3. Each time we call x_sum() and append the result into the res[]. And we update the hashmap by first removing the prev sliding window's left-most element, then adding the new element into hashmap[].

Python Brute Force:

class Solution:
    def findXSum(self, nums: List[int], k: int, x: int) -> List[int]:
        # To form an arrary with length n-k+1
        # For each answer[i], find subarray with length k, x-sum
        # x-sum: the top x frequent elements sum
        # Sliding window with length k, each time we maintain the x-sum with a hashmap, hashmap contains all elements occurences

        # TC: O(n^2), SC: O(n^2)
        res = []
        n = len(nums)
        hashmap = {}    # Save elements with occurences

        # X-sum func, input: arrary, output: sum
        def x_sum(arr):
            hashmap = {}
            maxHeap = []    # Get the top x elements from here
            res = 0
            for i in arr:
                hashmap[i] = hashmap.get(i, 0) + 1
            for key, val in hashmap.items():
                heapq.heappush(maxHeap, [-val, -key])
            for _ in range(x):
                if maxHeap:
                    val, key = heapq.heappop(maxHeap)
                    res += val * key
            return res
        
        # Maintain a sliding window with size k
        for i in range(n-k+1):
            res.append(x_sum(nums[i:i+k]))
        return res

Time Complexity: $O(n^2)$
Space Complexity: $O(n^2)$

Python Optimized Solution:

class Solution:
    def findXSum(self, nums: List[int], k: int, x: int) -> List[int]:
        # Maintain hashmap and pass in x_sum()
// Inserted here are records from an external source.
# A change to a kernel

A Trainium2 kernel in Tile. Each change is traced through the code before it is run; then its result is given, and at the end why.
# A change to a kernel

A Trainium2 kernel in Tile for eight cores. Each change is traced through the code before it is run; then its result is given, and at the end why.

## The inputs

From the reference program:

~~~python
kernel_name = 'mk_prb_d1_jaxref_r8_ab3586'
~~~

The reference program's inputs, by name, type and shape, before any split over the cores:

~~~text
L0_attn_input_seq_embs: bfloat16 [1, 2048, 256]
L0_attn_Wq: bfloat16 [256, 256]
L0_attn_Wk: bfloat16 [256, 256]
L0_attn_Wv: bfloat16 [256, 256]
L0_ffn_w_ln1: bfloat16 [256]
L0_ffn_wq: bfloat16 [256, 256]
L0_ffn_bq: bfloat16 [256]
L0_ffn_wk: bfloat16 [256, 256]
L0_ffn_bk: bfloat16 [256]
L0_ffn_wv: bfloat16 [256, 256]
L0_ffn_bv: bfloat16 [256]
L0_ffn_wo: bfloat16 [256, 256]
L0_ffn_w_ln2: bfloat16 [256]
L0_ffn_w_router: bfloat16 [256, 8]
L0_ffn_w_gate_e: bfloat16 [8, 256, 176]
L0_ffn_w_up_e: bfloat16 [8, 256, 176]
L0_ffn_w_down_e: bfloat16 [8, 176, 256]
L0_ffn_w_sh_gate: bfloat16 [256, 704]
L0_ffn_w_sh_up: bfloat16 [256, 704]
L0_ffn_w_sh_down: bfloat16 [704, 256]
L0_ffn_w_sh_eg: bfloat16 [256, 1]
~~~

        # TC: O(nlogk), SC: O(k)
        res = []
        n = len(nums)
        hashmap = Counter(nums[:k])

        # X-sum func, input: arrary, output: sum
        def x_sum(hashmap):
            maxHeap = []    # Get the top x elements from here
            res = 0
            for key, val in hashmap.items():
                heapq.heappush(maxHeap, [-val, -key])
            for _ in range(min(len(maxHeap), x)):
                val, key = heapq.heappop(maxHeap)
                res += val * key
            return res
        
        # Run the first time for nums[:k]
        res.append(x_sum(hashmap))
        # Maintain a sliding window with size k
        for i in range(1, n-k+1):
            # Remove the leftmost prev sliding window element
            hashmap[nums[i-1]] -= 1
            if hashmap[nums[i-1]] == 0:
                del hashmap[nums[i-1]]
            # Add the next element into hashmap
            hashmap[nums[i+k-1]] = hashmap.get(nums[i+k-1], 0) + 1
            # Pass the updated hashmap into x_sum()
            res.append(x_sum(hashmap))
        return res

Time Complexity: $O(nlog\ k)$, n is length of nums, k is just k (how many elements within sliding window). Because we loop over nums for $O(n)$, and we involve heapq.heappush(), heapq.heappop() for every iteration, which takes $O(log\ k)$ each, so the overall time complexity is $O(n*log\ k)$.
Space Complexity: $O(k)$, we only store k elements in maxHeap.